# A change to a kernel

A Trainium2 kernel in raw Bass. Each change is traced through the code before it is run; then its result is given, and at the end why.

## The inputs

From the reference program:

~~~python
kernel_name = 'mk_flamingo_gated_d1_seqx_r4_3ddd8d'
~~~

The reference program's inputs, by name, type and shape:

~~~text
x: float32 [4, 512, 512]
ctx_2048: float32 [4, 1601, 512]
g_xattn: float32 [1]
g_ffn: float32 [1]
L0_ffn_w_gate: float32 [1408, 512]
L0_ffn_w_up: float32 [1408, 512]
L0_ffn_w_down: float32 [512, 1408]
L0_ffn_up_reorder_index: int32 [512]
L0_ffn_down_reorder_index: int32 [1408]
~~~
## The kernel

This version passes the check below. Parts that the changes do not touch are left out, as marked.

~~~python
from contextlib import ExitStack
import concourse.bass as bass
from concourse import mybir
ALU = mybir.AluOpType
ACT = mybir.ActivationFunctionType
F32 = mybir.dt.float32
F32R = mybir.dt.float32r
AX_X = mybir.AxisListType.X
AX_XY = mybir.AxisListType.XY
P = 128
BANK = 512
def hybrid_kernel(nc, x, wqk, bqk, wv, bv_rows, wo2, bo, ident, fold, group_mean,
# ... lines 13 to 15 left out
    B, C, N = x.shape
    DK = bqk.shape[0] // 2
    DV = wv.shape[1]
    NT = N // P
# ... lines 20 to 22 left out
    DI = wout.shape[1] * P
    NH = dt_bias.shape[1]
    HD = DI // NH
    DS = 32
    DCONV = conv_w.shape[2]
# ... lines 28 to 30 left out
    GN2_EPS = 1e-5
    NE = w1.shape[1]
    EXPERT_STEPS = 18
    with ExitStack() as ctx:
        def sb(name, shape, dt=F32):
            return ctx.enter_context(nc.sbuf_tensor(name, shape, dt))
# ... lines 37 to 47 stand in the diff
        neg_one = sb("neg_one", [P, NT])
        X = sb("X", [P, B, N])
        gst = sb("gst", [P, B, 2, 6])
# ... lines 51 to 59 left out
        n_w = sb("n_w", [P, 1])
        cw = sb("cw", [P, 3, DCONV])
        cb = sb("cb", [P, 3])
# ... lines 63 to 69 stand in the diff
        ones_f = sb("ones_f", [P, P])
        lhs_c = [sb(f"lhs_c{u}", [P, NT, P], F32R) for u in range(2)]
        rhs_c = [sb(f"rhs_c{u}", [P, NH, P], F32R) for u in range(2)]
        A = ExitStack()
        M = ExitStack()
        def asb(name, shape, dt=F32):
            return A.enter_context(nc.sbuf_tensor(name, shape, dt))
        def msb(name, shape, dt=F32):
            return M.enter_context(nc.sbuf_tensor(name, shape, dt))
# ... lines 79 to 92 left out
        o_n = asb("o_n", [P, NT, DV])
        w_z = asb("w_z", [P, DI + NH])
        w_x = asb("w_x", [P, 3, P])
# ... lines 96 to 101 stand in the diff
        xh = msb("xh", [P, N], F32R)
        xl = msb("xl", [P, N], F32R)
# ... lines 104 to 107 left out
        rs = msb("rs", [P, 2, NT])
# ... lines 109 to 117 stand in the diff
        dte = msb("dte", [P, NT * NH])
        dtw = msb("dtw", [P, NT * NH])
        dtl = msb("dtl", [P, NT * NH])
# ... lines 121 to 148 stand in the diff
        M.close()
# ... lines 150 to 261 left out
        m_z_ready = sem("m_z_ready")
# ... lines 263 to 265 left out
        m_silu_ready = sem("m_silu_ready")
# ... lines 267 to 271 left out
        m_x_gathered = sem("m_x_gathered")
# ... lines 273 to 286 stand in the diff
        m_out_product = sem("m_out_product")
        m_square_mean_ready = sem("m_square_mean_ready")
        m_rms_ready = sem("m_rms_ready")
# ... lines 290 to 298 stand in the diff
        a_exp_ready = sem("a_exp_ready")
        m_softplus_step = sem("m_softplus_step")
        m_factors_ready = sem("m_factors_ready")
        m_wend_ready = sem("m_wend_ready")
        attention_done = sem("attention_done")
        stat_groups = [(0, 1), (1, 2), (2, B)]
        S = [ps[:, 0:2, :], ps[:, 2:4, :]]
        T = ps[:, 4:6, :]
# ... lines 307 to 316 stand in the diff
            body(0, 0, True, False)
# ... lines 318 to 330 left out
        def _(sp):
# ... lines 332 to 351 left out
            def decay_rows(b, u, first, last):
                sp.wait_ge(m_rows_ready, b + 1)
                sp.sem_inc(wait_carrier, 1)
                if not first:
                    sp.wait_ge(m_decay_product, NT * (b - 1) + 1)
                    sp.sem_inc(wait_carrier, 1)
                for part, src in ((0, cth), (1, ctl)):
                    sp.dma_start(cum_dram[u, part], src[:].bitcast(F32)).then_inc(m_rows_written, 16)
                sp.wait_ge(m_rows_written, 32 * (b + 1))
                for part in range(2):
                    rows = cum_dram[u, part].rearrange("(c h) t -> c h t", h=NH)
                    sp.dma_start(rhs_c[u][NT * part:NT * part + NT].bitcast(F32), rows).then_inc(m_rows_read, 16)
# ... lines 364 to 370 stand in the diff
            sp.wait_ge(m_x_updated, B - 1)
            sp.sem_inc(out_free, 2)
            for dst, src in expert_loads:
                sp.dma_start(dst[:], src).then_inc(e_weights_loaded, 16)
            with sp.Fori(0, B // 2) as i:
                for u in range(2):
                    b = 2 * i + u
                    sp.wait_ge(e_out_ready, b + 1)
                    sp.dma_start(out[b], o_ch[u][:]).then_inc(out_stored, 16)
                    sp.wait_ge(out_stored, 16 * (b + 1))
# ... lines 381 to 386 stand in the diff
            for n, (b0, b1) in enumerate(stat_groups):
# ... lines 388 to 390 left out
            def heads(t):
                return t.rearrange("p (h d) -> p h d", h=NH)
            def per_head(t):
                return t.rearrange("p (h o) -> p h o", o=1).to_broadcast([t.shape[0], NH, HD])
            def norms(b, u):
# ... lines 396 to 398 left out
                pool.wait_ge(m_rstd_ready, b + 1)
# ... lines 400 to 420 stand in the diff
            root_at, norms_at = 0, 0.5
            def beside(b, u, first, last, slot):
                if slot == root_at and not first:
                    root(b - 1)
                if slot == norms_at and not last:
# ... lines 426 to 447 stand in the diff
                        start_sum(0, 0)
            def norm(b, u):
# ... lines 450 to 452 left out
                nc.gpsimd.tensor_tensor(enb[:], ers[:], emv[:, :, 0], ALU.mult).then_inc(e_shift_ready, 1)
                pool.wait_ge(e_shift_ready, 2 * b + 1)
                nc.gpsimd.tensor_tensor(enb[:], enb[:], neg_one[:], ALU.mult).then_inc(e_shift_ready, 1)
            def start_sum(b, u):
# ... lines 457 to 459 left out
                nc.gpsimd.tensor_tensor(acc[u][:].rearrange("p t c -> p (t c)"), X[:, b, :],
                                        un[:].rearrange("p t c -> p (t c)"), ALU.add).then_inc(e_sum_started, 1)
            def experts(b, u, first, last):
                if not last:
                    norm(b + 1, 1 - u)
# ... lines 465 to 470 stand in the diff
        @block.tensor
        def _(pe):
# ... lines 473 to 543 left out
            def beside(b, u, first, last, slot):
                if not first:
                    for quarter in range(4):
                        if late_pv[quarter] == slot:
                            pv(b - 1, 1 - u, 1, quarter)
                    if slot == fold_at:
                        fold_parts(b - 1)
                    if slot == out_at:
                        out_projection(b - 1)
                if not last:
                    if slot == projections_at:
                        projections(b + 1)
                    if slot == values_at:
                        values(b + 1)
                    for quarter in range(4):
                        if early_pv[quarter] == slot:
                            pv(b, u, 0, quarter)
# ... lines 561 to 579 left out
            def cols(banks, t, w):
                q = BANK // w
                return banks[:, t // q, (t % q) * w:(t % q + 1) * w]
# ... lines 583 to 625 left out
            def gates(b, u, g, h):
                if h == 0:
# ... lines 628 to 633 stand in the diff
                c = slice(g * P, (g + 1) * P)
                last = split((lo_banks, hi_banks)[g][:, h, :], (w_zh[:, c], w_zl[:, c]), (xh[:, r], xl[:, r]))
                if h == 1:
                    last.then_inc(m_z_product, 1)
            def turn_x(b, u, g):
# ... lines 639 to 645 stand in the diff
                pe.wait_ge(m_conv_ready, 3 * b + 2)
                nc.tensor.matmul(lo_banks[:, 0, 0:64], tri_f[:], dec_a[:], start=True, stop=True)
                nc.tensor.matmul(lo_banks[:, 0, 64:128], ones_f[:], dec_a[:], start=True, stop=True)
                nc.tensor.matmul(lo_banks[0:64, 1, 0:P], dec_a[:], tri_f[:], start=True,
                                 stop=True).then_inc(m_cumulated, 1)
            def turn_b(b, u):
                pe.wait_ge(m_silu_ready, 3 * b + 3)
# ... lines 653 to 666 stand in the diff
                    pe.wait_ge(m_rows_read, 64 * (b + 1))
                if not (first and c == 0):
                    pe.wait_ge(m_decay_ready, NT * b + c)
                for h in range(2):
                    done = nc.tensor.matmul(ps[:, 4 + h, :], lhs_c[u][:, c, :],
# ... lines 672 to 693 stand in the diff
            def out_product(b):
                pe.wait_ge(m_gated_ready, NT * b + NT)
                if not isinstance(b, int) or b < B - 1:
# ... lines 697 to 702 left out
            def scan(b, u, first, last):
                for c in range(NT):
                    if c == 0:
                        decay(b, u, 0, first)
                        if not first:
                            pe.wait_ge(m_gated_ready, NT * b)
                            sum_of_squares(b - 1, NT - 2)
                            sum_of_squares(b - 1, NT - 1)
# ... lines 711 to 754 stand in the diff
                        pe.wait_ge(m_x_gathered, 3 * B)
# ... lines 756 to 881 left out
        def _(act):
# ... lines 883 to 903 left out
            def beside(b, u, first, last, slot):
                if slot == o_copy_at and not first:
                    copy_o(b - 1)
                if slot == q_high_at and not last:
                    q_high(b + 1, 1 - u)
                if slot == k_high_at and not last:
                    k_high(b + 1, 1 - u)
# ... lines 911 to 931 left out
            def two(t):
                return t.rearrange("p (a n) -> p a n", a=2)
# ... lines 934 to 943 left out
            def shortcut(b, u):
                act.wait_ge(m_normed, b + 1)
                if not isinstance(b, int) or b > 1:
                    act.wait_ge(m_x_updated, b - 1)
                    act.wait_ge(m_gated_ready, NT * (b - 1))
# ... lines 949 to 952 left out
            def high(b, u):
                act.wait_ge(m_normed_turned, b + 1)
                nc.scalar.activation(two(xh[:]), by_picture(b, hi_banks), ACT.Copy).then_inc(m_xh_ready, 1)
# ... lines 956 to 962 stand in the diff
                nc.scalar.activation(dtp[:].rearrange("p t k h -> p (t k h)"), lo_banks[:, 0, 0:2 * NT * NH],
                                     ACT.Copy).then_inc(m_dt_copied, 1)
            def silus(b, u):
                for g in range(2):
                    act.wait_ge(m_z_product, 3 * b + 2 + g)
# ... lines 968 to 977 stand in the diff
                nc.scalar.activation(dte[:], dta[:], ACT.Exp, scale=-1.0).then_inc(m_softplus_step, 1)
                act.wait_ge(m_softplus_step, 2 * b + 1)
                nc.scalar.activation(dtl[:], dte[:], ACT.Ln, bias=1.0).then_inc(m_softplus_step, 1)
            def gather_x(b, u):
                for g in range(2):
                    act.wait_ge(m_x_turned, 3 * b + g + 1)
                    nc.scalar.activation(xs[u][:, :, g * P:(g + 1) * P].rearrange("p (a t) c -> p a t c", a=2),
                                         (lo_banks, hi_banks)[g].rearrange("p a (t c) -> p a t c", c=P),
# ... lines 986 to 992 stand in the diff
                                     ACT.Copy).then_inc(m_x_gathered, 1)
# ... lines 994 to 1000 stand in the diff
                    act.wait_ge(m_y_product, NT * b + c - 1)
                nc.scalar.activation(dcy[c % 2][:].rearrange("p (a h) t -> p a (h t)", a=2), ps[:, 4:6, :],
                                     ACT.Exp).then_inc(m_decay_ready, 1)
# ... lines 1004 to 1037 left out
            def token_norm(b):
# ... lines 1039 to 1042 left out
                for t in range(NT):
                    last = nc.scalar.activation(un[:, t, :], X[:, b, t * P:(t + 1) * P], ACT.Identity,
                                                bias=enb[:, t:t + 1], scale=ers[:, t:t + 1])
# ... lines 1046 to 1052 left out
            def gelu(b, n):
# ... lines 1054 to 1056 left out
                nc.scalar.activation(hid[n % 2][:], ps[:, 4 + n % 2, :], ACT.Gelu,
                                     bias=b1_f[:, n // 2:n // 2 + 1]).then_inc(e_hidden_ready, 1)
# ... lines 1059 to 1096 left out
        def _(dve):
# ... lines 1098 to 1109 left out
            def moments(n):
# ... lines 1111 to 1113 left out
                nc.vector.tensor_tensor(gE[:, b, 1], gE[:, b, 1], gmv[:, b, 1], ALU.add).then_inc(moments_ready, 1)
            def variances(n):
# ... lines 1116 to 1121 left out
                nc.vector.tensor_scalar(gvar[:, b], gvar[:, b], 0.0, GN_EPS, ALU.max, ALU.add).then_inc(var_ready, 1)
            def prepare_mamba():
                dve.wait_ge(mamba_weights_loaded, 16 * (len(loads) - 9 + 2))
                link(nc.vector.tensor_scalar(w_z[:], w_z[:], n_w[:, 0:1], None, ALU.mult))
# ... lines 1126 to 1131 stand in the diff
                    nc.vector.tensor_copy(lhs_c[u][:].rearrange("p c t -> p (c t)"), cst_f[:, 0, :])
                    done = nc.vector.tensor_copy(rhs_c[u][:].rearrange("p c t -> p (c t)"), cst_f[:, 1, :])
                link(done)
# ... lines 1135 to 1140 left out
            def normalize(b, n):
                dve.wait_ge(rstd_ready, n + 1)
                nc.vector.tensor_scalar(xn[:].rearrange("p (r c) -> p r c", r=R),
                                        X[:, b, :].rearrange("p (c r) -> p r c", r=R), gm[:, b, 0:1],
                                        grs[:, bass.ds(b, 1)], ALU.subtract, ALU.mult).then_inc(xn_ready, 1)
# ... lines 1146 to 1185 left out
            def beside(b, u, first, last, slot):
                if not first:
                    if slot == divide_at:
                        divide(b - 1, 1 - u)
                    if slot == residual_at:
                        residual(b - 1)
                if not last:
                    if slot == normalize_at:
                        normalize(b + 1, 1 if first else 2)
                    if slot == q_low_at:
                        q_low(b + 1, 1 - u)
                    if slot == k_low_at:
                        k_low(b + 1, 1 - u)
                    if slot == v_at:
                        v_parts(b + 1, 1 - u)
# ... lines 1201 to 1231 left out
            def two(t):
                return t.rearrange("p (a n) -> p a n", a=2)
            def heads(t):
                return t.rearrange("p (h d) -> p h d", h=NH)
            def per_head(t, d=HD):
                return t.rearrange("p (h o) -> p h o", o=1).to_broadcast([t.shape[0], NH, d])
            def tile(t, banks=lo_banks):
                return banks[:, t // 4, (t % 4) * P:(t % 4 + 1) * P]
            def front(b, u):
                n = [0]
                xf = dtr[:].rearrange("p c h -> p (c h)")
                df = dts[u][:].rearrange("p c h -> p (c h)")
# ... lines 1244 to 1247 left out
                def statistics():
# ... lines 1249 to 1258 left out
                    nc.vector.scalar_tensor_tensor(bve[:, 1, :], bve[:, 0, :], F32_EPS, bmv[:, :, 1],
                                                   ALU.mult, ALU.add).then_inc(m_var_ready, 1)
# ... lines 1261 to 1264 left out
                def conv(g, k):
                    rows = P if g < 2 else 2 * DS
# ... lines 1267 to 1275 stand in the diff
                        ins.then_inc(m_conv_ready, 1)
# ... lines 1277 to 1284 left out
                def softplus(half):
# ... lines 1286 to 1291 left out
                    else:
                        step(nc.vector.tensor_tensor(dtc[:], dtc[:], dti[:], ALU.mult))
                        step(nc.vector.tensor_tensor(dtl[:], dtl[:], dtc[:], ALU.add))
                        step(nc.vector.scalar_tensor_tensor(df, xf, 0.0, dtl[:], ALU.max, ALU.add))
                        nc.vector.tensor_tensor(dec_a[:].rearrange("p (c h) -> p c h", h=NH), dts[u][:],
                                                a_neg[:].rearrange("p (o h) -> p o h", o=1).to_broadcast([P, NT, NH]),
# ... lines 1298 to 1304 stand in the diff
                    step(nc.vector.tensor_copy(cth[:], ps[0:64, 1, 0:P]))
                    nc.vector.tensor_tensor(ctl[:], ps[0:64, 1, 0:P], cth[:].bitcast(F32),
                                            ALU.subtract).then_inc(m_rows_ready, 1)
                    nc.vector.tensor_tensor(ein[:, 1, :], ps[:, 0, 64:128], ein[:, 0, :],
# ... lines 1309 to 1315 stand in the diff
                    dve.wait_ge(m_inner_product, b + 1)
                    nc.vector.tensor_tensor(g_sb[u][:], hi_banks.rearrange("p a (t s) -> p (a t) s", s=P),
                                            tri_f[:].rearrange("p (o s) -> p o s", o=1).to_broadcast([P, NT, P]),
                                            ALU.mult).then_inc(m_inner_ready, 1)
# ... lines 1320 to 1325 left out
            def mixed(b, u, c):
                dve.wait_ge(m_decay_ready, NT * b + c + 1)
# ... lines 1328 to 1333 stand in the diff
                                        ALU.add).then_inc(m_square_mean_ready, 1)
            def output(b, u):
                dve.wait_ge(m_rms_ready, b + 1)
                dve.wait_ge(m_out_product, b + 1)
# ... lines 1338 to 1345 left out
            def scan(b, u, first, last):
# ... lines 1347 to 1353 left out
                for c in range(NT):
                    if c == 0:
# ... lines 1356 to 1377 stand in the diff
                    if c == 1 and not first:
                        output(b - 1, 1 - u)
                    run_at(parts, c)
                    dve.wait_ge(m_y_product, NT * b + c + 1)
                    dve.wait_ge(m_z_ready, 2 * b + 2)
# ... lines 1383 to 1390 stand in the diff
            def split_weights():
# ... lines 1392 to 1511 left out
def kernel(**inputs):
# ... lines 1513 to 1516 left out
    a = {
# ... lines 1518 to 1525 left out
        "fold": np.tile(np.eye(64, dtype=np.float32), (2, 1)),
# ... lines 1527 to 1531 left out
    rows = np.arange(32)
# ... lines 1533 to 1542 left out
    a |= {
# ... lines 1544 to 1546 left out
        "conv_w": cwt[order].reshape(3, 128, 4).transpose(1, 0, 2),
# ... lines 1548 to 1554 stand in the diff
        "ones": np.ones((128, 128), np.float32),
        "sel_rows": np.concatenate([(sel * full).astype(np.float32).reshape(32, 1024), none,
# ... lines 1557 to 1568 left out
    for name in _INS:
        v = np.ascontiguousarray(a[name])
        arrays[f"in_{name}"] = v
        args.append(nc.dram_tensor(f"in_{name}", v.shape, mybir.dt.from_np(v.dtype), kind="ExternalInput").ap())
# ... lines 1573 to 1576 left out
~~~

◆ **TO DO**:
Which lines above hold the word "ExitStack"? Copy each of them.

◆ **OUTPUT OF THE TASK**:
from contextlib import ExitStack
    with ExitStack() as ctx:
        A = ExitStack()
        M = ExitStack()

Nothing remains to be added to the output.